After putting my daughter to bed last night, I sat on the couch and watched the Dodgers/Cardinals game. I had a glass of Bulleit Bourbon on one side and a gigantic cat on the other. I sipped the bourbon. I watched some baseball. I skritched the cat.
The Giants not making the playoffs is a bad thing, but there are some benefits. In an alternate reality, the Giants did squeak into the playoffs. I had a chance to interview Alternate Reality Grant for just a bit:
Me: So, how are things?Alternate Reality Me: Oh, just fine.
Me: Just fine?
ARM: A-OK.
Me: You aren't unbelievably nervous or stressed out?
ARM: Nope. I'm cool.
Me: So I'll assume that the huge wet spot on the front of your jeans isn't urine, and that you're not incontinent.

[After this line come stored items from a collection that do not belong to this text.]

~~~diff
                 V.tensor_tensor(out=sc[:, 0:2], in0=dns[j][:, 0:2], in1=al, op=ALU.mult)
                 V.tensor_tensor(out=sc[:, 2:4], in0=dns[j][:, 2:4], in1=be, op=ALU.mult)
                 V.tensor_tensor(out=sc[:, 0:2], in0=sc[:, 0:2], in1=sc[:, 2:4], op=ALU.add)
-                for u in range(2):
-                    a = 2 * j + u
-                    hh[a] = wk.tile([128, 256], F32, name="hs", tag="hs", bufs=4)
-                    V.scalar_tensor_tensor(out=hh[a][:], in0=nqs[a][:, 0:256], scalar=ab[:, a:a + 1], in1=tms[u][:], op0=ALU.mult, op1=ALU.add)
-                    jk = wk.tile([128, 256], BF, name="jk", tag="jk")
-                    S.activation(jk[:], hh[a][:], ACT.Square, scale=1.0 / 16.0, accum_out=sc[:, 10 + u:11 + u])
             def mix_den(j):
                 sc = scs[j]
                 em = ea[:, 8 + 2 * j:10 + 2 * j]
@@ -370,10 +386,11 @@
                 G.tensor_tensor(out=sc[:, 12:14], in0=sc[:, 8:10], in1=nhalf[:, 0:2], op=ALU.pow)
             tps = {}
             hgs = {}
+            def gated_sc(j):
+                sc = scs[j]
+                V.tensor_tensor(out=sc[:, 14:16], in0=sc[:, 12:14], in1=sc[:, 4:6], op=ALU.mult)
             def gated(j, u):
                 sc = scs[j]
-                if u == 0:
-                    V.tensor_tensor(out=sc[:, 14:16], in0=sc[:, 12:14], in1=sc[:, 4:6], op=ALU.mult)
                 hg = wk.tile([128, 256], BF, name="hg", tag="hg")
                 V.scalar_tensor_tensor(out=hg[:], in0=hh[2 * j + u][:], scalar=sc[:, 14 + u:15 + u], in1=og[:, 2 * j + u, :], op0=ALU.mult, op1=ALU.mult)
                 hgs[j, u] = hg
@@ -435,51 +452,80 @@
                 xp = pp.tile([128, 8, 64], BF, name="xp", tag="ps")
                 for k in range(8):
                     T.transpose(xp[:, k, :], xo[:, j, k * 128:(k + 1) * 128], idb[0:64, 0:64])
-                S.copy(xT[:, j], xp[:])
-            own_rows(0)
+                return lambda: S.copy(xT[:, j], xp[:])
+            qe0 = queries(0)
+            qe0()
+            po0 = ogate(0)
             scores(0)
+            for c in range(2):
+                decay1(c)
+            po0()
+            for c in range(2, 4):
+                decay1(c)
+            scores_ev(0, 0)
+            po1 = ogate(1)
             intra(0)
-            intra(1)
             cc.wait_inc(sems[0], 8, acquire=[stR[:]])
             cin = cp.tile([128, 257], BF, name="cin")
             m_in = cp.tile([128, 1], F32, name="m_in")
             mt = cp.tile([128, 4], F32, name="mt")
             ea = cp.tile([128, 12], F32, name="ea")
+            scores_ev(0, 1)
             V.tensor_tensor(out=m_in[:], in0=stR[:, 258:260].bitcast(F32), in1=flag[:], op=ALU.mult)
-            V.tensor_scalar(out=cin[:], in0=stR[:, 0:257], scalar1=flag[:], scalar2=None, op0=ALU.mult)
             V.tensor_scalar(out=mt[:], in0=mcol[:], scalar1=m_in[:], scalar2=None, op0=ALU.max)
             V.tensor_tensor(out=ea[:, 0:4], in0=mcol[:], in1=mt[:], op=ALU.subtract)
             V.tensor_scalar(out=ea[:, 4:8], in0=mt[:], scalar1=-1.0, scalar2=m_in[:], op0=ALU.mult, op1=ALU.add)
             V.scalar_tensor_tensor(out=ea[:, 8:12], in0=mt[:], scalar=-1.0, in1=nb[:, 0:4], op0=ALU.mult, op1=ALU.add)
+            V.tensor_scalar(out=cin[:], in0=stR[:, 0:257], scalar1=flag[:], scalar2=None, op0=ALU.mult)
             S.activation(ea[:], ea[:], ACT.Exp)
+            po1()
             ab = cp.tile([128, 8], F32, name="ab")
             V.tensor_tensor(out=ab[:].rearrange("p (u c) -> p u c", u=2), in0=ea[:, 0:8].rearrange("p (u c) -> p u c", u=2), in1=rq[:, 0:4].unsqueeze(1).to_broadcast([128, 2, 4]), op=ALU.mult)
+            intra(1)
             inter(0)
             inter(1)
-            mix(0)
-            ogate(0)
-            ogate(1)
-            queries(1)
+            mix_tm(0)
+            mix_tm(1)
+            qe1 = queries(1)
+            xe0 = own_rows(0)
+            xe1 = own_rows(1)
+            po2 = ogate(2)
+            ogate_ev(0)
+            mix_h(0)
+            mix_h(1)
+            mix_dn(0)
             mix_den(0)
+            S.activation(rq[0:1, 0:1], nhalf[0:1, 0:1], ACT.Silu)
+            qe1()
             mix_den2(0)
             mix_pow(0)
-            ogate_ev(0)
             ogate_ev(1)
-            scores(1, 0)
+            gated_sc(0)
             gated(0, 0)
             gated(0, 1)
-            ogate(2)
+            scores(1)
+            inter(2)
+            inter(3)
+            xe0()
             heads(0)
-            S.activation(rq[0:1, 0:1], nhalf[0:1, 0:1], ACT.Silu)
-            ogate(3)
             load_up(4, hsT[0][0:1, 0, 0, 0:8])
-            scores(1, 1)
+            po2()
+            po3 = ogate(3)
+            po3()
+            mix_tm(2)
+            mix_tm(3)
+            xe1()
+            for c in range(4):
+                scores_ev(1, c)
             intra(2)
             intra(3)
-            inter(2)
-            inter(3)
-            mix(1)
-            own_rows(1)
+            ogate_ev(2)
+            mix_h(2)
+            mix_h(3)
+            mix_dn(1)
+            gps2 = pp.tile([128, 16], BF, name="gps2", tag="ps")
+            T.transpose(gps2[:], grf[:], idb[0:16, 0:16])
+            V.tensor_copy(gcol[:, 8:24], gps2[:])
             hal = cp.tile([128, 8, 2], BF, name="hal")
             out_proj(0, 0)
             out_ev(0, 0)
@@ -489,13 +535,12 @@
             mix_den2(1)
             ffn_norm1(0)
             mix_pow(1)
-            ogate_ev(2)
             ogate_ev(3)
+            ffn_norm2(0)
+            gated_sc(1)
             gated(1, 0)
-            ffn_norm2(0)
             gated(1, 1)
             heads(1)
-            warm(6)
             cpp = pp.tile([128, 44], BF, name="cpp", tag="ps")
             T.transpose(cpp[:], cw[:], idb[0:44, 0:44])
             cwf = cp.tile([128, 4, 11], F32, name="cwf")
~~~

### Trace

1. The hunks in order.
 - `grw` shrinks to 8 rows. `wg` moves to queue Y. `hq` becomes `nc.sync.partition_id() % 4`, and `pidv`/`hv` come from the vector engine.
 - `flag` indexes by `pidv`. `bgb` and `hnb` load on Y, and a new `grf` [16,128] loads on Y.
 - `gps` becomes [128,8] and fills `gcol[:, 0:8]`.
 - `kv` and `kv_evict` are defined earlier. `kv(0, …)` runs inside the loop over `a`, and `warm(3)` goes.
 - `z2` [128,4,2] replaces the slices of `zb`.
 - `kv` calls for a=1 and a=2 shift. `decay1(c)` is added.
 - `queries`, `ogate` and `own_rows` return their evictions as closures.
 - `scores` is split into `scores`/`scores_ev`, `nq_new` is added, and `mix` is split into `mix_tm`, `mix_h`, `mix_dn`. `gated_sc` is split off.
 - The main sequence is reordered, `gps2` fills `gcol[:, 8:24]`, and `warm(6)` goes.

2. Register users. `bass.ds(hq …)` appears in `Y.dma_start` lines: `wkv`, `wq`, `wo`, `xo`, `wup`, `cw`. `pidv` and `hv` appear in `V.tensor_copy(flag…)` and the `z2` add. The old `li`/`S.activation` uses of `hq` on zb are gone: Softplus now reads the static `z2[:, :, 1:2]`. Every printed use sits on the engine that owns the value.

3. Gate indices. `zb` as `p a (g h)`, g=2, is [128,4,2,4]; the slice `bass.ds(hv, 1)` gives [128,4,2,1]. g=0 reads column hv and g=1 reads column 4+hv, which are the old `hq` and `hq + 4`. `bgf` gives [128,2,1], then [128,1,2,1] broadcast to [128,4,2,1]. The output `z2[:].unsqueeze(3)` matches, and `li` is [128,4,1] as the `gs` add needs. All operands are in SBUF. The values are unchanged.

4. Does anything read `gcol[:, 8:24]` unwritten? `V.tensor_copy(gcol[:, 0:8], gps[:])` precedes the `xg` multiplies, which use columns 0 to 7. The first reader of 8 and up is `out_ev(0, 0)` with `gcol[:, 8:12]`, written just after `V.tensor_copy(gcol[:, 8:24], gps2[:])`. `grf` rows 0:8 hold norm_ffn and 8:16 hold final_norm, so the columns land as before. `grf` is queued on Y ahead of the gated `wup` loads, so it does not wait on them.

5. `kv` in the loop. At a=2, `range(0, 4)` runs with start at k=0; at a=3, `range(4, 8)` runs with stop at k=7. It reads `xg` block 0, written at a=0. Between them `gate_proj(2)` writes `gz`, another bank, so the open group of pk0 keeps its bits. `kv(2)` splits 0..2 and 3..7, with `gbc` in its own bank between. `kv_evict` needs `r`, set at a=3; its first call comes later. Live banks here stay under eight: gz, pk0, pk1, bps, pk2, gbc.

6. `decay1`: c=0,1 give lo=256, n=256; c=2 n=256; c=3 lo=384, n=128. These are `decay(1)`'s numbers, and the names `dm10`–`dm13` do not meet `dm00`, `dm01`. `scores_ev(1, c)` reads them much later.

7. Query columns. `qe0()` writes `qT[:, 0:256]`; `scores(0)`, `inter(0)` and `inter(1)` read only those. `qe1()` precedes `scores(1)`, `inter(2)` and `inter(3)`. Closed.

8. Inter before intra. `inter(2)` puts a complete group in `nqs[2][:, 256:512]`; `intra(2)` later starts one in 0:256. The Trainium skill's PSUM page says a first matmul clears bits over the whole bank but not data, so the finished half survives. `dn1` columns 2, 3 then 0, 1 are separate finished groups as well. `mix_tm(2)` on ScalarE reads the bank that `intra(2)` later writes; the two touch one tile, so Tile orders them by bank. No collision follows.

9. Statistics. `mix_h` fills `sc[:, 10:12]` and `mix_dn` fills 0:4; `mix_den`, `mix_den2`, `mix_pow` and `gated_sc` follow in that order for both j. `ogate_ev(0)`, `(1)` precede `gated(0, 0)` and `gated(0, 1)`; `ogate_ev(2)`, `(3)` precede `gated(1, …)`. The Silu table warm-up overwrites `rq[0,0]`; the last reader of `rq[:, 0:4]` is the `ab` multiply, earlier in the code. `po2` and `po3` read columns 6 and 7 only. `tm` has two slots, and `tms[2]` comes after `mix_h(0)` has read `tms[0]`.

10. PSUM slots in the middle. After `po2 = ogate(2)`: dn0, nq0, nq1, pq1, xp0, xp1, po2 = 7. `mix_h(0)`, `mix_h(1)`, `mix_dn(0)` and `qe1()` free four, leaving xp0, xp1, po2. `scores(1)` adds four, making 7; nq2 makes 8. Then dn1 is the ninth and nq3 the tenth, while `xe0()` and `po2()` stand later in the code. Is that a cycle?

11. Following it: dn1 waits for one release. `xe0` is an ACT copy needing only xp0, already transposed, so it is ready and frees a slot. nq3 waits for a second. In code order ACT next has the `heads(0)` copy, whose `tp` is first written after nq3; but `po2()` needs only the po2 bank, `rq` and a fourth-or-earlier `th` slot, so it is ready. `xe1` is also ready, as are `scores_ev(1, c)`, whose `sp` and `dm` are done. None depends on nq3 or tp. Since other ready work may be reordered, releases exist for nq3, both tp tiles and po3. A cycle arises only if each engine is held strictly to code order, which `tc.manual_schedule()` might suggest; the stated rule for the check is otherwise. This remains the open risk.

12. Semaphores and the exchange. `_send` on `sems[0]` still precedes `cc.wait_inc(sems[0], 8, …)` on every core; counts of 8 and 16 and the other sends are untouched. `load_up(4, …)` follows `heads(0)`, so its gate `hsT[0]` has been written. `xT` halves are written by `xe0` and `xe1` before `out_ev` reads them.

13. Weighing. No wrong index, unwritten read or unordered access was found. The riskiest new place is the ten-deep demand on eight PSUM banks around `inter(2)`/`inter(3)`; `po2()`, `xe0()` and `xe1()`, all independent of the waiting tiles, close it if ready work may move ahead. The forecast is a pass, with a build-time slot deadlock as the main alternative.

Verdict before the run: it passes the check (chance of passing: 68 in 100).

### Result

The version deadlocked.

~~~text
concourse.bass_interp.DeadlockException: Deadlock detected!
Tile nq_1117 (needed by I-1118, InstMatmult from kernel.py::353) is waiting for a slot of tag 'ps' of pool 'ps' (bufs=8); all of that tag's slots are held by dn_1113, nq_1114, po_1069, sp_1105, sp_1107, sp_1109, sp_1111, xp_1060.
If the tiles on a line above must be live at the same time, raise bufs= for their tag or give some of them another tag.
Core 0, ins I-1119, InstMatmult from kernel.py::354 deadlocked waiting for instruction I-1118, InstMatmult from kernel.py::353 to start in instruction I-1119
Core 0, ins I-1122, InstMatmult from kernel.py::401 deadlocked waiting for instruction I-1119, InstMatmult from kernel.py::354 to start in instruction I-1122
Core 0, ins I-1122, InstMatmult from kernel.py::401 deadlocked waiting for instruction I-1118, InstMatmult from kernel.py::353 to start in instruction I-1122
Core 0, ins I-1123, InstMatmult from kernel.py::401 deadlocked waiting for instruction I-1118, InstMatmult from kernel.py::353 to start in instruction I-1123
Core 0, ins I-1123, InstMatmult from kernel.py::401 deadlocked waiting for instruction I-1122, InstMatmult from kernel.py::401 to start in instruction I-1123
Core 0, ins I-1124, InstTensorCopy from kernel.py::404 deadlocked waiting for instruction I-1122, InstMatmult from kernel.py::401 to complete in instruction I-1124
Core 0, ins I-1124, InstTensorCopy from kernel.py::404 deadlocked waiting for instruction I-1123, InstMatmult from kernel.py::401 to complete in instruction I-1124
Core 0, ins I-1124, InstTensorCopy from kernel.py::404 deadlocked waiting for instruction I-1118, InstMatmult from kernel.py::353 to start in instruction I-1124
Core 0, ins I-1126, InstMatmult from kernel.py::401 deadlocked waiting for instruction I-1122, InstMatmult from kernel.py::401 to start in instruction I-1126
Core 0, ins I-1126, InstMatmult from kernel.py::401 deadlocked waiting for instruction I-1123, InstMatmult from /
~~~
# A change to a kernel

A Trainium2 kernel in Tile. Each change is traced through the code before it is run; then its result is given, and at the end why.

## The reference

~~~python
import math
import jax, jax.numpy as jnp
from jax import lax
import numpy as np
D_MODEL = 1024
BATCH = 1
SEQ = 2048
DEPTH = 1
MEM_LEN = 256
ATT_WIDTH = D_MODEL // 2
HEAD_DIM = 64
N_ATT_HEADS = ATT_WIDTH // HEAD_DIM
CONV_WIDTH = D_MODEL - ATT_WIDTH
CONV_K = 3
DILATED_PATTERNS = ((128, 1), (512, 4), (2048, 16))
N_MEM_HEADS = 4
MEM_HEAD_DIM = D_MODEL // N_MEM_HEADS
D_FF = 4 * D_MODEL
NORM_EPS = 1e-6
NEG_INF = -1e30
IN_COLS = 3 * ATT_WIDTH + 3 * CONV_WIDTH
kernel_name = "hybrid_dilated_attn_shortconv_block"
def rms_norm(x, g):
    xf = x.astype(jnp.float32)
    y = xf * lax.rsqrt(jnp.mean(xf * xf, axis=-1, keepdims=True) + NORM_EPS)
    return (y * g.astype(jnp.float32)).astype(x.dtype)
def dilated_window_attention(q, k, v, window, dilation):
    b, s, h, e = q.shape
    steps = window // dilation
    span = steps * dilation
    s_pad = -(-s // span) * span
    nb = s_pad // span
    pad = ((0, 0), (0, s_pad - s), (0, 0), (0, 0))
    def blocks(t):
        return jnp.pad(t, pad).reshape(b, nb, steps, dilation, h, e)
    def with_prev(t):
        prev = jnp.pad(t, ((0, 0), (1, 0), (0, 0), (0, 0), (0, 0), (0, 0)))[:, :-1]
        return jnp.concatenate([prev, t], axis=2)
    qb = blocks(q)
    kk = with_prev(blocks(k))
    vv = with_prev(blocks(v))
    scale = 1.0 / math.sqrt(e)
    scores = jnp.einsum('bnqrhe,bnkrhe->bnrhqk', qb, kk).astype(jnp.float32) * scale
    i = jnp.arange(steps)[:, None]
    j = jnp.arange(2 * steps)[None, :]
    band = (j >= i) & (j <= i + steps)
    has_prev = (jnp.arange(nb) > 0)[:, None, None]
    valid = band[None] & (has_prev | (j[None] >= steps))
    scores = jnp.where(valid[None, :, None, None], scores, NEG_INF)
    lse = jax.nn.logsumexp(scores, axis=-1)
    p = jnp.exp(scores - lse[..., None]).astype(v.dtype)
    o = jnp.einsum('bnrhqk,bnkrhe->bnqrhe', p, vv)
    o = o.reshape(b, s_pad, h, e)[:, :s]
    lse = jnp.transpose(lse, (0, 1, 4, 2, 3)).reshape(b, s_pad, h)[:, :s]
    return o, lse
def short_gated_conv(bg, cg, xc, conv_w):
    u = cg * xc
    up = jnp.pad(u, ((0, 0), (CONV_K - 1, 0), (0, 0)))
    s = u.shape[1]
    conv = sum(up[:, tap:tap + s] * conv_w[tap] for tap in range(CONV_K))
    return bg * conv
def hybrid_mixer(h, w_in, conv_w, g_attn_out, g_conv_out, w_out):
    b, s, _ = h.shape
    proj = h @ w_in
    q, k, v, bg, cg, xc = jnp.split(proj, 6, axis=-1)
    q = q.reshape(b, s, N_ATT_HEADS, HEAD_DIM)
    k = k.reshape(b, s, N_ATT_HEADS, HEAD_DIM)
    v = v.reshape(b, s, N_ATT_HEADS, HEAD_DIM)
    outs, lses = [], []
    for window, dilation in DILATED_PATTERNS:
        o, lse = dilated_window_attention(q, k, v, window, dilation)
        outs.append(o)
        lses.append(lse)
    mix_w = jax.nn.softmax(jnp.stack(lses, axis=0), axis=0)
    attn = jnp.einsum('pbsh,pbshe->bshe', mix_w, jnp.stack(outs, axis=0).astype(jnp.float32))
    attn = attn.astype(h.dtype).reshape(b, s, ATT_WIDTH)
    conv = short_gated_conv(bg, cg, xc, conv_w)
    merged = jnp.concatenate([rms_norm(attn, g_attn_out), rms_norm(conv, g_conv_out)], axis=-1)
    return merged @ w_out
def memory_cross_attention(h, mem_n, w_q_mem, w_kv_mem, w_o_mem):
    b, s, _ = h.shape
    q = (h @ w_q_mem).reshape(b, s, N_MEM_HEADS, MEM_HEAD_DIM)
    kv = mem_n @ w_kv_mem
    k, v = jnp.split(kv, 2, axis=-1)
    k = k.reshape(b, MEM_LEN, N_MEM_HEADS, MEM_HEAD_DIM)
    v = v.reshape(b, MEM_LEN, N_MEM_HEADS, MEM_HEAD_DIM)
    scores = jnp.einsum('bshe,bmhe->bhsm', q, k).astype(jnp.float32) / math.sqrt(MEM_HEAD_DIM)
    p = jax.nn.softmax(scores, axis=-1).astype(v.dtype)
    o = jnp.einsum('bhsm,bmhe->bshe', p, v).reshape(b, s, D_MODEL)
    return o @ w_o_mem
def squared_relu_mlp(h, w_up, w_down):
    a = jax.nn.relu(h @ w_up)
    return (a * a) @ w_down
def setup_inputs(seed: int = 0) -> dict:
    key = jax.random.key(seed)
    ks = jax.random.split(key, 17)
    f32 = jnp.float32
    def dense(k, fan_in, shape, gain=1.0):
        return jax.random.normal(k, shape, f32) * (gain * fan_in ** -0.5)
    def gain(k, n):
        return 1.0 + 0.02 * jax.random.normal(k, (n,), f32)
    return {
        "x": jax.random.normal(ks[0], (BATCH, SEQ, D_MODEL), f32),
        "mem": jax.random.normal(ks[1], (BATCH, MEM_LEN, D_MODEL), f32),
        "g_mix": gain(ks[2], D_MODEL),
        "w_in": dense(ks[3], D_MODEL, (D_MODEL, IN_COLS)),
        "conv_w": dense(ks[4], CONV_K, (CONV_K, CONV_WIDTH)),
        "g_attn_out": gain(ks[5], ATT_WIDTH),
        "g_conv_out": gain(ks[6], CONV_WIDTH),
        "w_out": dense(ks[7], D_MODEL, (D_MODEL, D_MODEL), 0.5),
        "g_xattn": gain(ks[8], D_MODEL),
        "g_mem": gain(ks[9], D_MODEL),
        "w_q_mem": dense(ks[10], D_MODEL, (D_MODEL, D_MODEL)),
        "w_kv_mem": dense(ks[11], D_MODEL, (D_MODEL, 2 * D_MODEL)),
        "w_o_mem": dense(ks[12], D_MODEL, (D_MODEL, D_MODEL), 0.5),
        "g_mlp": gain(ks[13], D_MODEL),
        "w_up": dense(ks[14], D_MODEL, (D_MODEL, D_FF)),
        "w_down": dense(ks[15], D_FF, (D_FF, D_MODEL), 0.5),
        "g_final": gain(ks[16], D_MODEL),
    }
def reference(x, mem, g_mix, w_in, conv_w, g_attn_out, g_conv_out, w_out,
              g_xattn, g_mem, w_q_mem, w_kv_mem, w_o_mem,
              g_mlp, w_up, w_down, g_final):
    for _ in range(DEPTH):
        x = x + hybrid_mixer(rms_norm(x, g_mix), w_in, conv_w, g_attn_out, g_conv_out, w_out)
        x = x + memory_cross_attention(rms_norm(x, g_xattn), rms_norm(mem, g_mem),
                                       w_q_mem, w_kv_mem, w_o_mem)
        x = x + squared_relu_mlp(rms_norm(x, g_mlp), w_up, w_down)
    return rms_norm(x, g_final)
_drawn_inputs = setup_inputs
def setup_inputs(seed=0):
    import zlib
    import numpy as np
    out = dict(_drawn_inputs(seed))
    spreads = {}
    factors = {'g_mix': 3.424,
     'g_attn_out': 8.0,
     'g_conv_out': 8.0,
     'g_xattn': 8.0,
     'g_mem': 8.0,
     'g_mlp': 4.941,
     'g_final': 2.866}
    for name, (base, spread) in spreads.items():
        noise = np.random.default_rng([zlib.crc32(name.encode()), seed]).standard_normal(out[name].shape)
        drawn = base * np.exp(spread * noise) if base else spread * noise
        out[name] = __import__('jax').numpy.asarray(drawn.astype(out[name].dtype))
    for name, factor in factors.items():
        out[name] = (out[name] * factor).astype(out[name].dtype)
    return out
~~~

ARM: Nah. That's not urine.
Me: Good.
ARM: I think it's bile. I think I'm urinating bile. It stings. I'm cold. Is it game time? I'm cold. I just want to wrap myself in red-white-and-blue bunting and go to sleep. Will you stay with me? Oh, god, another wave is coming. I need to ride the wave. Here's a spoon. Make sure I don't swallow my tongue. Here comes the wave. Ride the wave. I'm cold.
Really, I'm a lot of fun when the Giants make the playoffs. But there's something to, you know, being able to relax.
This period of relaxation allows me to calmly discuss who would be the 2009 playoff goat in that alternate reality. Who would have given us the Candy Maldonado sliding non-catch? Who would have given us the Shawn Estes baserunning magic? Who would have given us the Jose Cruz, Jr. clank of Gold Glove irony? There are a few different directions you could go:
The obvious
Eugenio Velez misjudging a fly ball in the ninth inning. Fred Lewis muffing a fly ball, then stepping on his sunglasses as he tries to pick the ball up. Ryan Garko popping up to shallow left in ten straight appearances with the bases loaded. Bobby Howry allowing walkoff home runs even when the Giants play at home. These kinds of scenarios would be entirely predictable, even if some of the scenarios represent an overblown portion of a player's overall contribution.
The surprise
This is more like the Jose Cruz, Jr. thing. Someone does something well all season, and then stinks up a single play to ruin all of the good that preceded it. Tim Lincecum walking seven in three innings. Pablo Sandoval hitting into a double play every time he comes up with runners on base. An error by Travis Ishikawa after he comes into the game as a defensive replacement.
The Barry Zito
Somehow, the stars align to get Zito the start of the fifth game of the Divisional Series. He pitches like the Zito of old. Not old-old, like when he won the Cy Young, but new-old, like when he started with the Giants. Certainly not new-new, which is more like old-new, and we're all fine with that Zito. I forget where this is going, but no matter how well Zito pitches for the Giants in a given year, if he gets knocked around in a crucial playoff start, all we'd hear that offseason is "$126 million! $126 million!"
The ultimate humiliation
Scrapping through the Divisional Series and the NLCS to get to the World Series...only to get manhandledly swept by the Yankees. That isn't a real word yet, but it would have entered the lexicon after a four-game romp that would have made 1989 look like a collection of nail-biters. There isn't a current adverb that could really get across a 34-2 series run differential. Manhandedly would have done nicely, though.
The ultimate pain
Losing to the Dodgers in the NLCS. On a walk-off home run by Andre Ethier. With Russell Martin on base. Who got there after a blown call at first with two outs in the ninth in Game Seven with the Giants up by one. I mean, use your imagination, folks. This could have been an all-time, give-up-baseball-for-needlepoint kind of season.
So this is an Open Sour Grapes Post. How would the Giants have broken your heart in the 2009 playoffs? Because they wouldn't have won the World Series. Definitely not. There wasn't a chance. And I bet those grapes I can't reach are totally sour. Like, yuck. My cheeks are puckering just thinking about them.